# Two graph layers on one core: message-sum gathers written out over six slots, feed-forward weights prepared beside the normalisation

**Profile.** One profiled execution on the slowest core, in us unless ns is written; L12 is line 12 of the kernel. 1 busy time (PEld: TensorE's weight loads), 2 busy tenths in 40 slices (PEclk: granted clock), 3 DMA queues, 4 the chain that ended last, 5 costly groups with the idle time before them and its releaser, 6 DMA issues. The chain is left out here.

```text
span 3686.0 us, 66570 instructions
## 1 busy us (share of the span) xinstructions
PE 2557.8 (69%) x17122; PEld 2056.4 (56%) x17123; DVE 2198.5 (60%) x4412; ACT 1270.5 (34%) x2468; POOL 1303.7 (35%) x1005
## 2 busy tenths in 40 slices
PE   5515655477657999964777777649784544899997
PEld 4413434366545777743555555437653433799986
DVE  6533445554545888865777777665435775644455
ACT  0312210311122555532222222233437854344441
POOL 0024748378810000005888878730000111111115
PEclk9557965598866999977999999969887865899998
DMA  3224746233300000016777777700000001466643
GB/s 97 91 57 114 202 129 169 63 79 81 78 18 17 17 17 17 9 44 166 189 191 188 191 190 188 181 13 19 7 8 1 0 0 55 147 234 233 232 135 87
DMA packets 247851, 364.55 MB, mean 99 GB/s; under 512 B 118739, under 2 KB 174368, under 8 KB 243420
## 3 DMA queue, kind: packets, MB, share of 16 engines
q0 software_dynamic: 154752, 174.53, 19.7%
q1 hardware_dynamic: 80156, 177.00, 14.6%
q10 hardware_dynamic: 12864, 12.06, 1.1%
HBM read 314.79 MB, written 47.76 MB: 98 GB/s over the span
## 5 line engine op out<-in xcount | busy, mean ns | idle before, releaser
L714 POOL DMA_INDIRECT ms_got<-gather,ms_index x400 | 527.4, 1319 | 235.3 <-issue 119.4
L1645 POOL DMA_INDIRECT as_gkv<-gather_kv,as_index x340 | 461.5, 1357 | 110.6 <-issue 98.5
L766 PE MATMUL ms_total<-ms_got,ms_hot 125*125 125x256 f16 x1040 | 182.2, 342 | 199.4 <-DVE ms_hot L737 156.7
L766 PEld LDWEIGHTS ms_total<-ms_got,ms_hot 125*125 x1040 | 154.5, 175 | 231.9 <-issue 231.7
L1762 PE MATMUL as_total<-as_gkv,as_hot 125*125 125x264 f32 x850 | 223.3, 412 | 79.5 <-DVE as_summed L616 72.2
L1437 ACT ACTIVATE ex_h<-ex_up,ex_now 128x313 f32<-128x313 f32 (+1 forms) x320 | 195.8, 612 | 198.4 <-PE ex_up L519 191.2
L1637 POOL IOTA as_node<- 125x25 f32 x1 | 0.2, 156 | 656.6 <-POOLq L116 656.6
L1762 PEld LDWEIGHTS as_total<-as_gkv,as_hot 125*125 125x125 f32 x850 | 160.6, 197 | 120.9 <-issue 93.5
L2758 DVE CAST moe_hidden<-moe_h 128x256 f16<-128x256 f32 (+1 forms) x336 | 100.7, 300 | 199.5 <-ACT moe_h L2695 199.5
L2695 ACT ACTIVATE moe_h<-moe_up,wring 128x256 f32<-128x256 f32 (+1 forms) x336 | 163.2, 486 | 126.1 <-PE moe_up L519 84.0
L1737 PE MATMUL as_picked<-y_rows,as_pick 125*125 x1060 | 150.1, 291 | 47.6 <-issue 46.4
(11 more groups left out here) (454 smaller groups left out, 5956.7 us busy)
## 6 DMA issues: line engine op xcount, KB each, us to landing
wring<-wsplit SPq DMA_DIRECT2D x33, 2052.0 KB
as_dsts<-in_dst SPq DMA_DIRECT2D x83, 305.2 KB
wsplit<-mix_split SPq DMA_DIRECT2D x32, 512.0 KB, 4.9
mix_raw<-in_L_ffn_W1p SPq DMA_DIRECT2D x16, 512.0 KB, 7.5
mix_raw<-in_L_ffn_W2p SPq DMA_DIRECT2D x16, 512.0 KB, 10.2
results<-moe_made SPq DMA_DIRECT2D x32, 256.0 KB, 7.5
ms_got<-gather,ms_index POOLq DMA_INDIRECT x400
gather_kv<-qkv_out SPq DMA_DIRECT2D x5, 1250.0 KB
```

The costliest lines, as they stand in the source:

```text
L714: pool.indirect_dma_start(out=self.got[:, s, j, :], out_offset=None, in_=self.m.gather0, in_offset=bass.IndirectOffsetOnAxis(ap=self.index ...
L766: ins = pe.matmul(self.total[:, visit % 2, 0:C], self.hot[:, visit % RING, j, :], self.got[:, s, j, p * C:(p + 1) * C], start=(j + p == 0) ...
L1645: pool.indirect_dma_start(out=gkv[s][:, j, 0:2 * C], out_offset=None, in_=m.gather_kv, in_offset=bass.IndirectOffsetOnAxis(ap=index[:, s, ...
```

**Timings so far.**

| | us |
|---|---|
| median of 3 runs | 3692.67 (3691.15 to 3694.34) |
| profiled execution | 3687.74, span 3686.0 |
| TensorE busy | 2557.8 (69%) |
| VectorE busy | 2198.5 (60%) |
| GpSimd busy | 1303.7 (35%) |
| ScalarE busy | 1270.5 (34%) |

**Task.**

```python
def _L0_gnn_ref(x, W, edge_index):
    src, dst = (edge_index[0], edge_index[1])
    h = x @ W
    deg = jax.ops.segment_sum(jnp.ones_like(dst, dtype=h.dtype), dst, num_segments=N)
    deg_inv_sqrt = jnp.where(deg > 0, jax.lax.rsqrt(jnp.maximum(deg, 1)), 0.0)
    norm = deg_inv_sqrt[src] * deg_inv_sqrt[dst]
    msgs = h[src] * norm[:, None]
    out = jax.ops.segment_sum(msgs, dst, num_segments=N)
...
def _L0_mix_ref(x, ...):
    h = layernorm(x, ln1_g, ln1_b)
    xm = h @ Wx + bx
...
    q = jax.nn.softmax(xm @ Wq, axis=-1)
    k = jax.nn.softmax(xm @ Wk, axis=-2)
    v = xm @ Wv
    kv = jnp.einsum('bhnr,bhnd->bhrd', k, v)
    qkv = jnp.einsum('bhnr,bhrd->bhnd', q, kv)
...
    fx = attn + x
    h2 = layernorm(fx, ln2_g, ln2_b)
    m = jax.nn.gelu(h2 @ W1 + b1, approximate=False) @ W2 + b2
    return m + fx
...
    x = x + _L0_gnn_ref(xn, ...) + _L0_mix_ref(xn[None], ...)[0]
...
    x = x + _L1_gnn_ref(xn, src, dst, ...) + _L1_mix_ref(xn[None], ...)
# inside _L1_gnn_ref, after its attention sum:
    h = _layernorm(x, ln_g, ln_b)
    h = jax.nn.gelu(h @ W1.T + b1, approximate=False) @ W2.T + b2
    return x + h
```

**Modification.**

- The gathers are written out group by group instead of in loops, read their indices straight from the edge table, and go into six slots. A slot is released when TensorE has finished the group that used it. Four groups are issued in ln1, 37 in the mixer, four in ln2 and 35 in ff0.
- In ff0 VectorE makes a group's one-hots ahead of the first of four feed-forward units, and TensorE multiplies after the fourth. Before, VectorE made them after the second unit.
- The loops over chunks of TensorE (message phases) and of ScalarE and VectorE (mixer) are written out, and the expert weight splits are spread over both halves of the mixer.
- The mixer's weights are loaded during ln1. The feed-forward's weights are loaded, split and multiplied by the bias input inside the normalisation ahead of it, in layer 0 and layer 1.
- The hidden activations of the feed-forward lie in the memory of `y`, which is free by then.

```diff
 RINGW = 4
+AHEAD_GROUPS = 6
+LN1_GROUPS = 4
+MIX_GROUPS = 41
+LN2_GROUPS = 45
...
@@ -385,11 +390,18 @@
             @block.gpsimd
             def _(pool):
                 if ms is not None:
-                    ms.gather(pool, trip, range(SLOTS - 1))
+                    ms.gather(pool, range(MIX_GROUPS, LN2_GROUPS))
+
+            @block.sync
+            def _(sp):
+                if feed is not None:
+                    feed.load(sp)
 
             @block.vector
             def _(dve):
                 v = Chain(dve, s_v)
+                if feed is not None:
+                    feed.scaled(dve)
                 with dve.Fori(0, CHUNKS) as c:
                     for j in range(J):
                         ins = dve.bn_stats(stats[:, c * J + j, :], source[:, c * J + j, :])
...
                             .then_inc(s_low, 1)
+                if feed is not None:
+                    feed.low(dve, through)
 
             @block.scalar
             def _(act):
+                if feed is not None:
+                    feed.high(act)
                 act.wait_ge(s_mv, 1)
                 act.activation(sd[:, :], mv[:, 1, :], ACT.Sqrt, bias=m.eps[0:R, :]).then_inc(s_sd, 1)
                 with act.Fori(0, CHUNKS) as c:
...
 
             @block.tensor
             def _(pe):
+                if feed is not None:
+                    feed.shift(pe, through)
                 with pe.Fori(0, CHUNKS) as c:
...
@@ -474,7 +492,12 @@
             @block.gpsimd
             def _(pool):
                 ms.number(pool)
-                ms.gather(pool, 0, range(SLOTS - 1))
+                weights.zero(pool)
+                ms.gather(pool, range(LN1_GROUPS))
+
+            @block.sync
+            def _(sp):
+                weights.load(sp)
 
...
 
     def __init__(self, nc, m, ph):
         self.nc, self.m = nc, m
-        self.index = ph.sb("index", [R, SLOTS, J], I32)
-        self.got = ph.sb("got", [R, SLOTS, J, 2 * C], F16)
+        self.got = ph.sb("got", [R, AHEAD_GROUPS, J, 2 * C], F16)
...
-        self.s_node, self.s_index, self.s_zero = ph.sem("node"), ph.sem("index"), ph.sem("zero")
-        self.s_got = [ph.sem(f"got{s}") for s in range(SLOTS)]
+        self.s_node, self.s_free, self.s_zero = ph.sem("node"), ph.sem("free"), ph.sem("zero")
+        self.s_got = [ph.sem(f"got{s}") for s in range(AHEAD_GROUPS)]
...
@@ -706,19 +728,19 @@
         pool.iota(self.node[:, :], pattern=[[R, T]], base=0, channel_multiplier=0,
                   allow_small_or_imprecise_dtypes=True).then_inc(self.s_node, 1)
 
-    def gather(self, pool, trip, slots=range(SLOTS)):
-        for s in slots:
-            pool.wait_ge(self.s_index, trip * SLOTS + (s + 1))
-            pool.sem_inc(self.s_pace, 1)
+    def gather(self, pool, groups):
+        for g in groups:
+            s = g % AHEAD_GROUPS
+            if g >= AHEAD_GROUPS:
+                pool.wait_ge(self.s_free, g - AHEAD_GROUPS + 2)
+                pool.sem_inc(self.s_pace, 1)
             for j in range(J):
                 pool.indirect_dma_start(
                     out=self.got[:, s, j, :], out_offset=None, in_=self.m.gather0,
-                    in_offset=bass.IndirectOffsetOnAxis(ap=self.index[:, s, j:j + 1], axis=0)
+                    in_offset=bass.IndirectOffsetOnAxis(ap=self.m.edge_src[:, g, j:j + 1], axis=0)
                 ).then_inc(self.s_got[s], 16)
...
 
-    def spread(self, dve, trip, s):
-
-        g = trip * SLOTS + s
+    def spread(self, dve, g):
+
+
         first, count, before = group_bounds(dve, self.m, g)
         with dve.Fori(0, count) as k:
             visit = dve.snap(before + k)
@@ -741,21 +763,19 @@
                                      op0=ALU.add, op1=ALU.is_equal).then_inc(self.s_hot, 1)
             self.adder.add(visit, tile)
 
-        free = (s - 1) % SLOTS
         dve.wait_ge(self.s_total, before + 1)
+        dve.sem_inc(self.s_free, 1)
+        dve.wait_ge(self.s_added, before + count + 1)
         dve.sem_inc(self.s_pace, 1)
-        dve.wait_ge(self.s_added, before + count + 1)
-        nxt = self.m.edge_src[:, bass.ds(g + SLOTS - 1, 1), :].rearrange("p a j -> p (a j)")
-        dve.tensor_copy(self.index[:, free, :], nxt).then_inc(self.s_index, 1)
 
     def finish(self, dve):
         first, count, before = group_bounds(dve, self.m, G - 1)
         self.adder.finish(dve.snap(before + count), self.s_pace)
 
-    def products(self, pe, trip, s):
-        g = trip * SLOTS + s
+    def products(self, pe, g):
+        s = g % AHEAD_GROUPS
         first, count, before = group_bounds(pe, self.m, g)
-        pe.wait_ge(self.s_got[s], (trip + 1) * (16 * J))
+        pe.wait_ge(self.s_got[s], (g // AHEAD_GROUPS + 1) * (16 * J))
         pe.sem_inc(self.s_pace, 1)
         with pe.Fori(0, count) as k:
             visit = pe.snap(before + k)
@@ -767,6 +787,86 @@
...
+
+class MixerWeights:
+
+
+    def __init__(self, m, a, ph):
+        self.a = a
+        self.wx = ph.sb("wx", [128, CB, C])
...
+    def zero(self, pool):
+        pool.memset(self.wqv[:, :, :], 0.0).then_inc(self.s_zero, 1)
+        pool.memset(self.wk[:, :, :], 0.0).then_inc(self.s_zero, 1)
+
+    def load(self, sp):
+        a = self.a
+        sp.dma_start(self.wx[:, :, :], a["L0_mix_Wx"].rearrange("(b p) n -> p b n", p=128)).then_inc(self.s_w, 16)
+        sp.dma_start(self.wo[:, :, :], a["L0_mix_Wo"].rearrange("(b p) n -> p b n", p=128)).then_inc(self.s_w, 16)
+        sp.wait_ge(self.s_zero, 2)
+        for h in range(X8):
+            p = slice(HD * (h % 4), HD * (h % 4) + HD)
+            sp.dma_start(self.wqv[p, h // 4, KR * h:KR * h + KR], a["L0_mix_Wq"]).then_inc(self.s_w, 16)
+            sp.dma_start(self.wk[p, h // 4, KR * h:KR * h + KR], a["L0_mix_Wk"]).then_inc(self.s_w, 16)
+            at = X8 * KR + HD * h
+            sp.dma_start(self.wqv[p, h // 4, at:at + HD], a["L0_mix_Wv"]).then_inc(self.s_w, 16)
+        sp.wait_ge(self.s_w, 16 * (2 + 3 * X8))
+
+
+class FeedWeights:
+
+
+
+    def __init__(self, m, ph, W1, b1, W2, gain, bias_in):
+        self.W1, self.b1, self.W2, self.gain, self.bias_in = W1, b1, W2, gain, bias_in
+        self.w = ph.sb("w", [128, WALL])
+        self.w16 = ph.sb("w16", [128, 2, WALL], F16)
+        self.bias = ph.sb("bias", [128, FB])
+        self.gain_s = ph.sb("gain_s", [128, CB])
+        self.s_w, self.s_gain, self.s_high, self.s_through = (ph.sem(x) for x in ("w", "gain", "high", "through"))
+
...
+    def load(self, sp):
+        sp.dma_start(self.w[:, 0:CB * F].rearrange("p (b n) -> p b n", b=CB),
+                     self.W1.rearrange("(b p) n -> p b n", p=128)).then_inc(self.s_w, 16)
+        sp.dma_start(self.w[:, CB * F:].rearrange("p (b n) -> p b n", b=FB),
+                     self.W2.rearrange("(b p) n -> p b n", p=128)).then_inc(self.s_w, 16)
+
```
□ □ □ □ □
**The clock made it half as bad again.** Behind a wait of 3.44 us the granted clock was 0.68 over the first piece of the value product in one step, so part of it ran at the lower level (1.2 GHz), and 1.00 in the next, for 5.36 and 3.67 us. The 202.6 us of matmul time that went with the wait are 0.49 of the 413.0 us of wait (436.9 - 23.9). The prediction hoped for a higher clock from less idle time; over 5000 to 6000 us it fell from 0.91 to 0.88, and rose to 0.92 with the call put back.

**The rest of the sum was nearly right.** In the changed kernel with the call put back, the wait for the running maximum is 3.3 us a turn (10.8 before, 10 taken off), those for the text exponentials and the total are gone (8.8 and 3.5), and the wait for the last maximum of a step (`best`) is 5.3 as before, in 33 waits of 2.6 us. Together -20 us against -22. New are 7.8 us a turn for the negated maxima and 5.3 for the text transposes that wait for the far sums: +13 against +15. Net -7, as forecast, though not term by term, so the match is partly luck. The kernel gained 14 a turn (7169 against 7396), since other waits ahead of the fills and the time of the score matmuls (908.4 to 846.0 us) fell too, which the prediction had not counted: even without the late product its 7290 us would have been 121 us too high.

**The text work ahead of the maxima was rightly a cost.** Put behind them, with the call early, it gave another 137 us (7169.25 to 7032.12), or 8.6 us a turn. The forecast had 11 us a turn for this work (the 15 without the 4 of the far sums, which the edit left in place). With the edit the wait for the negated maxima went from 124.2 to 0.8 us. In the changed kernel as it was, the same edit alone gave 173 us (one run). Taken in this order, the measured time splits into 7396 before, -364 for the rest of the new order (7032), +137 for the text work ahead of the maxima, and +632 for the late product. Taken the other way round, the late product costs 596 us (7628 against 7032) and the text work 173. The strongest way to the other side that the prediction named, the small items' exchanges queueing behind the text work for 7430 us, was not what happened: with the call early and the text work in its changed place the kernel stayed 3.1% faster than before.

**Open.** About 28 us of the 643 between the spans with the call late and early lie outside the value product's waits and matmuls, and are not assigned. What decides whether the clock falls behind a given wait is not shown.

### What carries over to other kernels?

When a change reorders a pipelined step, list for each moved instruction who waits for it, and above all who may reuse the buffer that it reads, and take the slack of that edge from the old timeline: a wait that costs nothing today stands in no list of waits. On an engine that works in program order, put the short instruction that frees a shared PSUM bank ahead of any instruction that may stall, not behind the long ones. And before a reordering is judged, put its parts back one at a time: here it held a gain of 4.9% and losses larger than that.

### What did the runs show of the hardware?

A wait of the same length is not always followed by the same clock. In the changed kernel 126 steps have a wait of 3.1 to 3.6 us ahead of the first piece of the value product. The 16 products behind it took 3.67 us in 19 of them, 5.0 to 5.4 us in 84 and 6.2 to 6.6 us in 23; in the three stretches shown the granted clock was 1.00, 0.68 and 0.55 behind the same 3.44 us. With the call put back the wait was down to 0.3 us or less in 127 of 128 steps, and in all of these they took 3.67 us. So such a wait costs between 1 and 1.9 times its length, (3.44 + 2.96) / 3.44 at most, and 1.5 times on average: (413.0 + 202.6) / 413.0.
□ □ □ □ □
**WHAT IS REQUIRED**
Tell how many lines of the material above contain the word "softmax", giving only the number.

**TASK RESPONSE**
2